Let’s knock out the trivial first. I was born in Salt Lake City on March 5th. Now that you know my birthday, please feel free to get me birthday presents. Notice how I used the plural, presents? More than one gift would be greatly appreciated. Appropriate gifts include gold coins, bars of silver, and large tracts of land (preferably beachfront property). Or you could just buy me a drink—soda, natural, because I don’t drink either alcohol or high fructose corn syrup.
Skipping ahead a few years, and a few hundred miles, we come to Denver, Colorado. For a few years I attended Mackintosh Academy. In the second grade, along with English, I studied French, Spanish, and Japanese. Out of all those language classes, I remember one word: Andrea. That was my girlfriend at the time, the one who left me for my best friend. I guess I remember two words, as I remember his name too, but his name is almost sacred, as a name that shall never be uttered.

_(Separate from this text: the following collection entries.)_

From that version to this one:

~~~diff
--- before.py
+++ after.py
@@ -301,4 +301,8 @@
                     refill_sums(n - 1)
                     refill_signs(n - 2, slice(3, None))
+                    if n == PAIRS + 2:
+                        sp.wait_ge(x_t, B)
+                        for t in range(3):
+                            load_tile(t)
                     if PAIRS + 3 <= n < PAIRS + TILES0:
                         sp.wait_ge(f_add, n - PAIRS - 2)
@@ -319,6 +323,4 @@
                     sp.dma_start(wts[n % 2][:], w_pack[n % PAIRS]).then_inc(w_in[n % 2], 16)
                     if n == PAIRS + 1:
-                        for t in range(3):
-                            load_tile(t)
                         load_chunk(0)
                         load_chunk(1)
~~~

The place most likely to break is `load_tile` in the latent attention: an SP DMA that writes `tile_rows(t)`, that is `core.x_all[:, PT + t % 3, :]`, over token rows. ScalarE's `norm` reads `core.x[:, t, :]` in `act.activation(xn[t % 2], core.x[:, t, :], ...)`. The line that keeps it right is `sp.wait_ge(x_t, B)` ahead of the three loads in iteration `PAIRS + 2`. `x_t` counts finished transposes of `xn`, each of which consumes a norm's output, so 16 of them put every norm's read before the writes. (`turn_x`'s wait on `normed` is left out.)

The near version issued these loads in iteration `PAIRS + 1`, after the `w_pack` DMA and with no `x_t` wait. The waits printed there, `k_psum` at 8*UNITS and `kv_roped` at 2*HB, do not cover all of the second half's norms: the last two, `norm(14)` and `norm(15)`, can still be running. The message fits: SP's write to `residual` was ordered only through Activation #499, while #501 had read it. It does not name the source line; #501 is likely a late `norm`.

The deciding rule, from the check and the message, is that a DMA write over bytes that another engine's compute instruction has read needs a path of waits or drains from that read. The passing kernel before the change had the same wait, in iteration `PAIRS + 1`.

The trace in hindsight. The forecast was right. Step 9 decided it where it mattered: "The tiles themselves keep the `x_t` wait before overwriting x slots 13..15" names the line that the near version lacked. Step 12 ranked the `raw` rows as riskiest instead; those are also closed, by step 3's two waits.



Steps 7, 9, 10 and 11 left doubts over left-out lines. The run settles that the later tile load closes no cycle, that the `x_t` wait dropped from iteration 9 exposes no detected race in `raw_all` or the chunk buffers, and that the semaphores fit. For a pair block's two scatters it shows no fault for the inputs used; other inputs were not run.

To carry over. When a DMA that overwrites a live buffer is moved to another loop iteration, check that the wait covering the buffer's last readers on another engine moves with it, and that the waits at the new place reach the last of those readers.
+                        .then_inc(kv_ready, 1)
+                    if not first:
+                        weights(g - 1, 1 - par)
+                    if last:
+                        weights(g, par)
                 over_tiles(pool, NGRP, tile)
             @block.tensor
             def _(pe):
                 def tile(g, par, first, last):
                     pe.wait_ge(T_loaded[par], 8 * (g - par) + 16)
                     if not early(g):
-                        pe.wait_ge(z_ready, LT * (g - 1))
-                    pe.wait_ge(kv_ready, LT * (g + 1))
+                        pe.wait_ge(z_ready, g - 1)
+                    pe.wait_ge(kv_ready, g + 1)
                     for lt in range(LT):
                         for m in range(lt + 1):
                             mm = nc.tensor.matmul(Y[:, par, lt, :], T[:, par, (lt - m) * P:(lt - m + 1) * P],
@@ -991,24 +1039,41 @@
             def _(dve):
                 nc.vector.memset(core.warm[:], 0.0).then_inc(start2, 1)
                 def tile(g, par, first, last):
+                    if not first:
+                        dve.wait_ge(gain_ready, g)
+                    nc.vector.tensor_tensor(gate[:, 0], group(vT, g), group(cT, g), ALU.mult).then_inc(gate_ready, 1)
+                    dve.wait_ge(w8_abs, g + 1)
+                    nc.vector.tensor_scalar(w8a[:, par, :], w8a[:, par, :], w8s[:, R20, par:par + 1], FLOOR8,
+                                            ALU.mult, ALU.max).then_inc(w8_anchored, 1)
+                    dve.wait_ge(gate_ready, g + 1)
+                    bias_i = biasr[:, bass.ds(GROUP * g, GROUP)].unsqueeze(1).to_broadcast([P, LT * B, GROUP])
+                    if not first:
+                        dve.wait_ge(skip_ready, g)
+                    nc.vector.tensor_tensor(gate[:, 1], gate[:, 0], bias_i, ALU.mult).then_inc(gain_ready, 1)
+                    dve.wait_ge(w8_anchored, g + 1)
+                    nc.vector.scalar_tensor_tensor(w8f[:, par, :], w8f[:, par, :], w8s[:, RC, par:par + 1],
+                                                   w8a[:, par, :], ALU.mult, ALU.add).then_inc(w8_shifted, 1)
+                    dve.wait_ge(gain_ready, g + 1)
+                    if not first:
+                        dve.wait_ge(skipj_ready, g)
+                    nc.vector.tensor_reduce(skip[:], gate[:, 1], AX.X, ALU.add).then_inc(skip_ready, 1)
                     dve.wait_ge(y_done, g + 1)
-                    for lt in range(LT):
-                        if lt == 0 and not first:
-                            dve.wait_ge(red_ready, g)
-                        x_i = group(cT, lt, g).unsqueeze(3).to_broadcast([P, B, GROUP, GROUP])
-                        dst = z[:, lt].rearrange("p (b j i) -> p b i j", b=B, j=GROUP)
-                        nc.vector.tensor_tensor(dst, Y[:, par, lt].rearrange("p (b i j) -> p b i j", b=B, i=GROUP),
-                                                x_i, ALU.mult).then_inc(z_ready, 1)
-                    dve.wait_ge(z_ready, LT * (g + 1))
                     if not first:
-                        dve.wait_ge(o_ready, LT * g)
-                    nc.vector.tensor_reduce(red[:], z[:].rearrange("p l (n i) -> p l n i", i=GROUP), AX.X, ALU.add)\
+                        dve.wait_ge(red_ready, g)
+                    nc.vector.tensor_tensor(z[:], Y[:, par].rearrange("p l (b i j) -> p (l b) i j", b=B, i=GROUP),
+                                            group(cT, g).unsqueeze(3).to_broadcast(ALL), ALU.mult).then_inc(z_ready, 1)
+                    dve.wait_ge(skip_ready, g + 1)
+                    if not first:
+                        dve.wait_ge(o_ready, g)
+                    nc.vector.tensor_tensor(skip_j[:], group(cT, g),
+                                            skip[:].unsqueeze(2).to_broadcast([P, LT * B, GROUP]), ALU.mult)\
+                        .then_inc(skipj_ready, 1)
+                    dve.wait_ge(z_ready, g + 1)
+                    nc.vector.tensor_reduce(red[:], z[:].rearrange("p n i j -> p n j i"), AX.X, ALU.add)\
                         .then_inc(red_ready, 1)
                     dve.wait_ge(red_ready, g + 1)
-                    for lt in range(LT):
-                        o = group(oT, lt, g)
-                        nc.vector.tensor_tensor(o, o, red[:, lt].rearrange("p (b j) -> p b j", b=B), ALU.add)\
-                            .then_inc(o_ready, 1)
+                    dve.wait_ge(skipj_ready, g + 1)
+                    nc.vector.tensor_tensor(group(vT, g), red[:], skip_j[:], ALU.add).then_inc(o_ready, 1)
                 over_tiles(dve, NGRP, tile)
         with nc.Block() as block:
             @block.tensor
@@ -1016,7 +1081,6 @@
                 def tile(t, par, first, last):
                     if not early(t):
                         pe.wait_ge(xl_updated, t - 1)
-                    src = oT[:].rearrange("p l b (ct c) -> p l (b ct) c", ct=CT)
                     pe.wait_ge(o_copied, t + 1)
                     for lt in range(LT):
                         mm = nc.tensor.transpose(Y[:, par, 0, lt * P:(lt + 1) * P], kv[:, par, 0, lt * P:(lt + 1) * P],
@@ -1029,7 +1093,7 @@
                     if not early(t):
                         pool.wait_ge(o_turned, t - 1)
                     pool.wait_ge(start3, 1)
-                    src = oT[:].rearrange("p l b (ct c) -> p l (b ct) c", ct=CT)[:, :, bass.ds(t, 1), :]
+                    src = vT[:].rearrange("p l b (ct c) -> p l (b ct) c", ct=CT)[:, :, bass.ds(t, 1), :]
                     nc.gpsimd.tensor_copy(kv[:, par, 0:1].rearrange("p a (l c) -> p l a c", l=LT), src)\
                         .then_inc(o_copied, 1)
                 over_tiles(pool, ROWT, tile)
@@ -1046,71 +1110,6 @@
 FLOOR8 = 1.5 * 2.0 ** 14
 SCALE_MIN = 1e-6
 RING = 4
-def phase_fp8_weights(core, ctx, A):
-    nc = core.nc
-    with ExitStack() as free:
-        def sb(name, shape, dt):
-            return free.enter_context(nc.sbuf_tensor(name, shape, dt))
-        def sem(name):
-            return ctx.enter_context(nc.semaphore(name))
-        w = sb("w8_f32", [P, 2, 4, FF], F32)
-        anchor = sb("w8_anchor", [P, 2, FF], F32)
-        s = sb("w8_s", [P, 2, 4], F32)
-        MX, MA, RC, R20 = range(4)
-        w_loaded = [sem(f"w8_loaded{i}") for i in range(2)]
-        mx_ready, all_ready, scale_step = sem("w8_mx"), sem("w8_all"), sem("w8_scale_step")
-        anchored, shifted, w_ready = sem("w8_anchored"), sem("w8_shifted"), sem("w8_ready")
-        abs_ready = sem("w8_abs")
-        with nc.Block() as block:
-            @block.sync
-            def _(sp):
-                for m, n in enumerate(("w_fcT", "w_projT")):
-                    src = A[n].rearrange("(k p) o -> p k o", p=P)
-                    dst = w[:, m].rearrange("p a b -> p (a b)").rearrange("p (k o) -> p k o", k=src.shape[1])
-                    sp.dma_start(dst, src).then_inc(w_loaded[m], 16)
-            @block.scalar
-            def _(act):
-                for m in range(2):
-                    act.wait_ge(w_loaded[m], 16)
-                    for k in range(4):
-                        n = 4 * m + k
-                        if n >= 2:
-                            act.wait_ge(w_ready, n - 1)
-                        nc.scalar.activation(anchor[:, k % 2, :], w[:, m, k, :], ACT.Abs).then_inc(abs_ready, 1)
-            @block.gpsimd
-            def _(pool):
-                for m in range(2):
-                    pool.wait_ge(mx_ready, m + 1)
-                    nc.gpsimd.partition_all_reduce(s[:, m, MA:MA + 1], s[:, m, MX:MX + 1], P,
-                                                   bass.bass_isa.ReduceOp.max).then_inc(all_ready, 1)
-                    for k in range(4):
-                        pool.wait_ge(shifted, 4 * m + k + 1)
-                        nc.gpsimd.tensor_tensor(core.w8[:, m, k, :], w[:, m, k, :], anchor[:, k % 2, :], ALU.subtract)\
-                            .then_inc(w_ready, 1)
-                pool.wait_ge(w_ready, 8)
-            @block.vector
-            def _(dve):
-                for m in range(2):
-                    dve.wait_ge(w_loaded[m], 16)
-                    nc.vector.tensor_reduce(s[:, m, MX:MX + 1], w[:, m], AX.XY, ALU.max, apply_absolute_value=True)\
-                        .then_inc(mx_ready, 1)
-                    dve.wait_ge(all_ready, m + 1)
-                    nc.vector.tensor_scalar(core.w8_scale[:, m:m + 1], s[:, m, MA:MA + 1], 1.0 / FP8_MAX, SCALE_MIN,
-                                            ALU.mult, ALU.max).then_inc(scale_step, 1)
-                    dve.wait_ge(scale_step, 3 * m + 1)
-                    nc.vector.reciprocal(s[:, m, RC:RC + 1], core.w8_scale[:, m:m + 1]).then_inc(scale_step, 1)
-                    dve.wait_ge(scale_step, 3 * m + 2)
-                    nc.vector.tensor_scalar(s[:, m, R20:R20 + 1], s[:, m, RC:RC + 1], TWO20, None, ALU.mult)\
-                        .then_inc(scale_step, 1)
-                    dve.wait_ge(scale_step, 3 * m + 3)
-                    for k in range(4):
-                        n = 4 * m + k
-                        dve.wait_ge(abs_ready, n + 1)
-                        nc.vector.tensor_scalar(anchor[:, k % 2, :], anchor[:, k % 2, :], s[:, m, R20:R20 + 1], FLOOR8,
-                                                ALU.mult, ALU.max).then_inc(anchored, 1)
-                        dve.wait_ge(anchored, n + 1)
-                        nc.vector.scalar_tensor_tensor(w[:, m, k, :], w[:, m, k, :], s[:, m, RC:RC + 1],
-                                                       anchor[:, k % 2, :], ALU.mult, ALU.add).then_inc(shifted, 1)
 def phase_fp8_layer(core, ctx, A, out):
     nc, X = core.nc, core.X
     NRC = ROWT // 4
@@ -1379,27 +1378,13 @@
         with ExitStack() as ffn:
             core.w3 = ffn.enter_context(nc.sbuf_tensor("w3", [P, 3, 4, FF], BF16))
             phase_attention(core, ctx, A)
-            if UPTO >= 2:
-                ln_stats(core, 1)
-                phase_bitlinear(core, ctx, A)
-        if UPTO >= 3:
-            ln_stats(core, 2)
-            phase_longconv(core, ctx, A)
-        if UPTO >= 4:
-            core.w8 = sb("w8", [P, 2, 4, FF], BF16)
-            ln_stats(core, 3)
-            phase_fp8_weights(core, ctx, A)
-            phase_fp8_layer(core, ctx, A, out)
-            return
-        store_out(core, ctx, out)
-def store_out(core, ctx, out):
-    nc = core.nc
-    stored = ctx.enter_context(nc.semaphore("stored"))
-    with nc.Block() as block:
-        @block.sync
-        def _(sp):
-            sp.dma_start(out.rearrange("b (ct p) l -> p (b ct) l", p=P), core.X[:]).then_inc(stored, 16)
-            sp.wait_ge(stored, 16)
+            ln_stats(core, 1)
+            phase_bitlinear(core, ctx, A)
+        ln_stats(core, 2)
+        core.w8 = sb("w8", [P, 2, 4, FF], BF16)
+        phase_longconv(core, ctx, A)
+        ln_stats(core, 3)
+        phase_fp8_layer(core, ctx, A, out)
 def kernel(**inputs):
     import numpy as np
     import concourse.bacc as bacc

Right after second grade ended my family moved to Jacksonville, Florida. It was Jacksonville that I would come to know as home, and would attend the rest of my schooling until college.
At this point I was a mediocre student. I believe I had a perfect 2.0 grade point average from third grade until I graduated from high school. My favorite classes were art, P.E., and lunch. Oh, is one of those not a class? No way—I believe art is still considered a class.
When not cracking jokes in class, I would be doing one of three things: drawing, passing notes, or sleeping. In high school I started to not only be mentally absent from class, but physically gone too. I’d skip class like a flat rock skips across a pond.
After high school, it was on to college. In all I have attended six colleges. I bounced around like a dodgeball on a trampoline. If you count the college classes I took starting my junior year of high school, then I got my four-year degree in nine years. And if you’re going to do something, you might as well do it at least twice as well as everybody else—or at least at least twice as long.
I graduated with an English degree from the University of Florida, but I took creative writing classes from both UF and Florida State University. All though college I fancied myself a fancy man, because I was an aspiring writer. Mostly I wrote t-shirt slogans and other pithy things. In the spring of 2005 I did manage to sell a line of t-shirts to Urban Outfitters.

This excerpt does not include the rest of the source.